Uma primeira avaliação dá conta de que isso poderia ser importante no caso de uma crise mais profunda, que exigisse soluções criativas e não convencionais, como ocorreu na crise de 2007-08. Os dilemas da política monetária do momento nos EUA dizem respeito ao ritmo de aumento da taxa de juros que possa, ao mesmo tempo, impedir a explosão das novas bolhas que se formam nos mercados acionário e imobiliário norte-americanos e manter o aquecimento da economia sem recrudescimento da inflação. Outra questão mais recente no debate sobre a política monetária dos EUA, mas que recrudesceu sob a gestão de Yellen, diz respeito ao fato de o Fed considerar ou não o impacto global de suas decisões. Além disso, os críticos apontam a inexistência de um modelo explicativo para a situação atual, de relativo crescimento e de baixo desemprego, sem aceleração inflacionária. A essa conjuntura, Trump tenta acrescentar um estímulo fiscal importante, com a redução dos impostos sobre lucros empresariais. Powell representa a manutenção do atual status quo, com uma condução empirista e cautelosa das altas dos juros.
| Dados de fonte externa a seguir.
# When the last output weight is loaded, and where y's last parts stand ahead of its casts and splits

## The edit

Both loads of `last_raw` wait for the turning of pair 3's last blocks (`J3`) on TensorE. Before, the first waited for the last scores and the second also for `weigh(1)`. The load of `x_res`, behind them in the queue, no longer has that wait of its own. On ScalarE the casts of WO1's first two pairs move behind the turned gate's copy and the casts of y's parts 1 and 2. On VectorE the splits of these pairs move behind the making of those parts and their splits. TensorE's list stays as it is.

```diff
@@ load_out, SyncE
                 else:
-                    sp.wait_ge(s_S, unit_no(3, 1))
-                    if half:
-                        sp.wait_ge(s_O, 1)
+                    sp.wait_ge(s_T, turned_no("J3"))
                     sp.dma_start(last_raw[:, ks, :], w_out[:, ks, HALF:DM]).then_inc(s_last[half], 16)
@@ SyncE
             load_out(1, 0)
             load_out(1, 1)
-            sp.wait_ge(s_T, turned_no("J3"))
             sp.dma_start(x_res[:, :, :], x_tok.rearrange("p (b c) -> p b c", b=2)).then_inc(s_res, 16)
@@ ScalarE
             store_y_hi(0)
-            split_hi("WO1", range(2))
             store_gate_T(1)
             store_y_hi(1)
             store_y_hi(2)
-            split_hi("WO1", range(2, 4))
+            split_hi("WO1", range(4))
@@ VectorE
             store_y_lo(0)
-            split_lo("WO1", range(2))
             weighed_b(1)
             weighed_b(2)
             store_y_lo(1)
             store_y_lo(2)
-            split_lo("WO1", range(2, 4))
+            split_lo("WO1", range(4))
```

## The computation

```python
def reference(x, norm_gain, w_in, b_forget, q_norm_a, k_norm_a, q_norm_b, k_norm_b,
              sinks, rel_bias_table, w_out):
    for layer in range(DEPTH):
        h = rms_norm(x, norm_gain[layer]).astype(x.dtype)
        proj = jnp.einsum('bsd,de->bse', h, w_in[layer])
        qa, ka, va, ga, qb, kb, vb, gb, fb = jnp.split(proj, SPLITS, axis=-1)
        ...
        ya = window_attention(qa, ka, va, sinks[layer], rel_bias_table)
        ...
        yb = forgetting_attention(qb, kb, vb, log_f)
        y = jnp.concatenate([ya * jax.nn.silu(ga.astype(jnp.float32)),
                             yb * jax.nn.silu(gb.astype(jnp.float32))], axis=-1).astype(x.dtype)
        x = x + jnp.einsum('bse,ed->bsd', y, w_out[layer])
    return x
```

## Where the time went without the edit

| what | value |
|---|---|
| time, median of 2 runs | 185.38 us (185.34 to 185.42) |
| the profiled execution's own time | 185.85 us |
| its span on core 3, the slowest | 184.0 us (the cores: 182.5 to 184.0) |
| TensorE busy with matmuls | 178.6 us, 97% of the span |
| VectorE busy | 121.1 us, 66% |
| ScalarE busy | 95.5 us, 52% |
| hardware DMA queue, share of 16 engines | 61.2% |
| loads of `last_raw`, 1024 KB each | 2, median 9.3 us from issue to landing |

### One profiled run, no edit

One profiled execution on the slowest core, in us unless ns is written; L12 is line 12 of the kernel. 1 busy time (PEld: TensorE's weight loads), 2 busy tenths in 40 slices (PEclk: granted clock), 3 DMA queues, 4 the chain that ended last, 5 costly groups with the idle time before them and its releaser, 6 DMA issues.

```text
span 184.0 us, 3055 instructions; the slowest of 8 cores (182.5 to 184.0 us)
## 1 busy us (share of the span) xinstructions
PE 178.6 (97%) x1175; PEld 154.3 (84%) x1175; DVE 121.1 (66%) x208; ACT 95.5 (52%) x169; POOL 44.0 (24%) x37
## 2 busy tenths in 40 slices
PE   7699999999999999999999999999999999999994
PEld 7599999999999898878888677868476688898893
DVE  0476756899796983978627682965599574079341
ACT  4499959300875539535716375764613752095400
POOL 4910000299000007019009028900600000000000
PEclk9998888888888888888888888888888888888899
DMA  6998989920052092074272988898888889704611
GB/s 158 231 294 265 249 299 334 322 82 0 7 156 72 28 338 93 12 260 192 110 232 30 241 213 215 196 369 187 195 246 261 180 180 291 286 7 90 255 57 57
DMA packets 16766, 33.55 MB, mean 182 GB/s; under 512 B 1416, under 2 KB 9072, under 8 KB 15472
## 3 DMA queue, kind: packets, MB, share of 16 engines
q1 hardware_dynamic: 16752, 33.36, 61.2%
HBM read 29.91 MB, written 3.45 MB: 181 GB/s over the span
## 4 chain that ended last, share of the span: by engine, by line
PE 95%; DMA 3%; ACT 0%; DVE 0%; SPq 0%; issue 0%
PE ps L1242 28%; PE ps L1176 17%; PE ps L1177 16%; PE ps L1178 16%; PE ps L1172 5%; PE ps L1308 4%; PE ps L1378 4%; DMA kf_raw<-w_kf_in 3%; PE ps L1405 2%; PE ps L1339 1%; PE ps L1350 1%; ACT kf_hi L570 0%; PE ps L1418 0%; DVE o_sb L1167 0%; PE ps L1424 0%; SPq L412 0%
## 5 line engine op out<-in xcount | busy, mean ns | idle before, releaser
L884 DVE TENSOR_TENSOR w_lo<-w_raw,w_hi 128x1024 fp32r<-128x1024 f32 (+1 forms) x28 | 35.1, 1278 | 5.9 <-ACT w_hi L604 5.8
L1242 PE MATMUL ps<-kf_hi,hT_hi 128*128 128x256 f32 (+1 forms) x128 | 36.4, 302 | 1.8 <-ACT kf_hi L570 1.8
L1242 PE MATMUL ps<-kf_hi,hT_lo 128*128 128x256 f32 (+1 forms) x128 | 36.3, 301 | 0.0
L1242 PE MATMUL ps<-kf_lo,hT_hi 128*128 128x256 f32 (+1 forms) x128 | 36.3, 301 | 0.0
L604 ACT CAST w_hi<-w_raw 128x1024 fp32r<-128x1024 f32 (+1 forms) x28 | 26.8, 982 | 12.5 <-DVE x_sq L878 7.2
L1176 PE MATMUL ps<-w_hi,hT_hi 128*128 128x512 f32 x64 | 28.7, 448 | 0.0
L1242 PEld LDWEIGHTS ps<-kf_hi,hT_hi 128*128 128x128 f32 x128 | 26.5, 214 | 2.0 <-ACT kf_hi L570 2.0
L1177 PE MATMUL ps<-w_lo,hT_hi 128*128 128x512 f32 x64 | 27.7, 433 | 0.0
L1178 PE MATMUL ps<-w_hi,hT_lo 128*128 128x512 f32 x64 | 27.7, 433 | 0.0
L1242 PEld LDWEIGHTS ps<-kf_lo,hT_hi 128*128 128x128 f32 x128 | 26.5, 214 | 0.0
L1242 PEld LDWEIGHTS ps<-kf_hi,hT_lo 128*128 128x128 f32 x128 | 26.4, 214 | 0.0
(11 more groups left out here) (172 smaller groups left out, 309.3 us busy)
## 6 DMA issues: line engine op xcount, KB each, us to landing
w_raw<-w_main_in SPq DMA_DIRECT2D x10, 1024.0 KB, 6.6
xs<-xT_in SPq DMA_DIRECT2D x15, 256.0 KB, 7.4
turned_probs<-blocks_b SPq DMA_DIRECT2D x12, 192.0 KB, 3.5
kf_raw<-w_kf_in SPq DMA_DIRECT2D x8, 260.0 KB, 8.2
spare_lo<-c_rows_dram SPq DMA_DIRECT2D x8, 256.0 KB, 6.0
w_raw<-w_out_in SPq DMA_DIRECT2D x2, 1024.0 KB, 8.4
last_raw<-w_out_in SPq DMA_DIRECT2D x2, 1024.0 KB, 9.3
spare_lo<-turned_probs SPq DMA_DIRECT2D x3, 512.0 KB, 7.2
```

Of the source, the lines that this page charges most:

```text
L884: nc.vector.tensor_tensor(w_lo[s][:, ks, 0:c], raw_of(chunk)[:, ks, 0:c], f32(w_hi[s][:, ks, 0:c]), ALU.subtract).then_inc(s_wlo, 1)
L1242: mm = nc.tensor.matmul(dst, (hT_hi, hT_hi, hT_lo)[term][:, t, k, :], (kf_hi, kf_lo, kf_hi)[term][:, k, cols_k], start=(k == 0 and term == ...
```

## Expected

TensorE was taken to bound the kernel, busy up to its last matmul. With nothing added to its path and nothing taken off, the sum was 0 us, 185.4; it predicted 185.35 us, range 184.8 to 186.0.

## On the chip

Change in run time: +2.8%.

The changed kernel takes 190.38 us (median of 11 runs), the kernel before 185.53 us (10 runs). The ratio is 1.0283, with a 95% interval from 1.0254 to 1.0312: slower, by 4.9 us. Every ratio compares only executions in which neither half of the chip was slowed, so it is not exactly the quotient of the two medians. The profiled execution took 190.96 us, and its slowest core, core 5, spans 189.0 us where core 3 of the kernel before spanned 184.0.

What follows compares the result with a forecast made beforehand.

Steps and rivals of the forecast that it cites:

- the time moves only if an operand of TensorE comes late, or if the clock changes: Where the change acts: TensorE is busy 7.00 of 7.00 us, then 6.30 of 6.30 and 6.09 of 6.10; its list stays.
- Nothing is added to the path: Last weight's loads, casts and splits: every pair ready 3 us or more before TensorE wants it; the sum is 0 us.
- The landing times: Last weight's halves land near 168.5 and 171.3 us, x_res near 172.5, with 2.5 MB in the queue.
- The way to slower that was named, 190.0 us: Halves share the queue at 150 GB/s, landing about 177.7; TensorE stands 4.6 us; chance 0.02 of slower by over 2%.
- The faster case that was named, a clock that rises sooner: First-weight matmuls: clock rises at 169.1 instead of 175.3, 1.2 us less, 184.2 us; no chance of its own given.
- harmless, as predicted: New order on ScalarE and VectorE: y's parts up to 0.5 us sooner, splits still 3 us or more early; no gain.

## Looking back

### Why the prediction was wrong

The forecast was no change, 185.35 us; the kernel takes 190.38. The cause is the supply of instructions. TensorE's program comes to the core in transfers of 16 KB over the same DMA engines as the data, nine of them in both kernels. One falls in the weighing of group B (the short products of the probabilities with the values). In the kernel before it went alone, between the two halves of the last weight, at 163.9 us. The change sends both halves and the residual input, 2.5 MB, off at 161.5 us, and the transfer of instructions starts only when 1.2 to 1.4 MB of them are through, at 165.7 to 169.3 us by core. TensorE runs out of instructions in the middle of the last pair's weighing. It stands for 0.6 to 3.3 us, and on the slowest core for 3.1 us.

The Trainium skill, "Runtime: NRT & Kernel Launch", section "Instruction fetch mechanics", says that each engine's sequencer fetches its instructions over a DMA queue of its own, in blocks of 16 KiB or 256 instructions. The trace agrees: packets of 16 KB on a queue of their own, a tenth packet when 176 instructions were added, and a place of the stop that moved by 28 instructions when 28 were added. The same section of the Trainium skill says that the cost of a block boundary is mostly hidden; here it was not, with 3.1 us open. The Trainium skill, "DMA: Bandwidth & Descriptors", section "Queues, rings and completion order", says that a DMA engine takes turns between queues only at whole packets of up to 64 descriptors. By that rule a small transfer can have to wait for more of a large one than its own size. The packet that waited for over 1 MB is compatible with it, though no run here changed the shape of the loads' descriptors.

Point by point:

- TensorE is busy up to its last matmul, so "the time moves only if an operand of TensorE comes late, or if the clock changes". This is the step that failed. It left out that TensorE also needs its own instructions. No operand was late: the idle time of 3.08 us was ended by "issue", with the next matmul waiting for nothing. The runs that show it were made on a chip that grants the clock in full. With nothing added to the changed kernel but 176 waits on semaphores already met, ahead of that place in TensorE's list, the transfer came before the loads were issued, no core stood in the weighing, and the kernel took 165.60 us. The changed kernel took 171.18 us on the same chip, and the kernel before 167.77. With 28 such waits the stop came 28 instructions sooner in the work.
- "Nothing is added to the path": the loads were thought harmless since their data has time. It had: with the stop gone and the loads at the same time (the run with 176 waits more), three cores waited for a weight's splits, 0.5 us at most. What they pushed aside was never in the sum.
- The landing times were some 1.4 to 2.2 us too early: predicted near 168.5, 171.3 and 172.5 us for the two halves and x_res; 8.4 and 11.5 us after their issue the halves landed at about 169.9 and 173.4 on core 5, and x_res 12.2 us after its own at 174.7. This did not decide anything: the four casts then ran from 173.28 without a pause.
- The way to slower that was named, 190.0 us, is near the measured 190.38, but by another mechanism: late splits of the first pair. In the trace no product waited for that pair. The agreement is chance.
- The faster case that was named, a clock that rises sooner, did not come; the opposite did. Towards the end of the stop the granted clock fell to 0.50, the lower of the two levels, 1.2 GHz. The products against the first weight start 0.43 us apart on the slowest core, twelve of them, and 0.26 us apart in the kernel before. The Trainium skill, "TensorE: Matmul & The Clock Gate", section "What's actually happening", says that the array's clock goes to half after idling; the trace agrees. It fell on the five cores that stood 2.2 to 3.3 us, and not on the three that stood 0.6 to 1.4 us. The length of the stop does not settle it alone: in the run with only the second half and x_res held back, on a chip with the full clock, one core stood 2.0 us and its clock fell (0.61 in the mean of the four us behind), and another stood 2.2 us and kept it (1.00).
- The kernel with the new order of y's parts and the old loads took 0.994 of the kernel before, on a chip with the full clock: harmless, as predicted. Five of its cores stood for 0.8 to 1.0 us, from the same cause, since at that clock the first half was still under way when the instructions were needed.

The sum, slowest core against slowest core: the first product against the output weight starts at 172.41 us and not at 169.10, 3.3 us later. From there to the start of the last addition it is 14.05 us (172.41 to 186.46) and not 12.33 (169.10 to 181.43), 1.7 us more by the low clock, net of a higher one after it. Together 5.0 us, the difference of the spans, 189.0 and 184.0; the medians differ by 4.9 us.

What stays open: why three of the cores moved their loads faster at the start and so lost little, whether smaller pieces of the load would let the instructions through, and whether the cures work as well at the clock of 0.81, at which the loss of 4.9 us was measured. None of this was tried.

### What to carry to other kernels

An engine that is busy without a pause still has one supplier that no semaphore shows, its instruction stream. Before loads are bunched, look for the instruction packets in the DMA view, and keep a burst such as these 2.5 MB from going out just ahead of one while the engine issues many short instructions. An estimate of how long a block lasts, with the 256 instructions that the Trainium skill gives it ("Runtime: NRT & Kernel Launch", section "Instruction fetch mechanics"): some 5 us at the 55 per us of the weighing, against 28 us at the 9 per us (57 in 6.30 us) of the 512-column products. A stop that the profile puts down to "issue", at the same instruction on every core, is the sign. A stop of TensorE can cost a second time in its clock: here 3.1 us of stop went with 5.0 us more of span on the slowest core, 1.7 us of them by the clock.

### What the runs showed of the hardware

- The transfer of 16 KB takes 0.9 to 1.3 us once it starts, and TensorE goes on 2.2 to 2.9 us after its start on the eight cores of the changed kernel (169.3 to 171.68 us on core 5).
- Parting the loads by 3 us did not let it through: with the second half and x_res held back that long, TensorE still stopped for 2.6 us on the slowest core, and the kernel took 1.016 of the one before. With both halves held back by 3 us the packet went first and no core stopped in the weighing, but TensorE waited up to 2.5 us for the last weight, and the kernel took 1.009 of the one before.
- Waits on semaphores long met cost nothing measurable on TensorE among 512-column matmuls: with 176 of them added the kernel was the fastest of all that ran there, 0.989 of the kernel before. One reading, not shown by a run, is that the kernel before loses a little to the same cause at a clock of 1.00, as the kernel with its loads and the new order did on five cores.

Ao mesmo tempo, um possível laxismo regulatório pode implicar crescimento do risco sistêmico, caso a inflação avance e seja necessária uma reversão mais rápida da política de juros baixos, com repercussões sobre os preços dos ativos financeiros. De todo modo, Powell assumirá a presidência do Fed, após o referendo de seu nome pelo Senado dos EUA, em situação bastante menos turbulenta que sua antecessora. Resta acompanhar sua influência no preenchimento dos demais cargos vagos na diretoria da principal instituição de governança da economia mundial.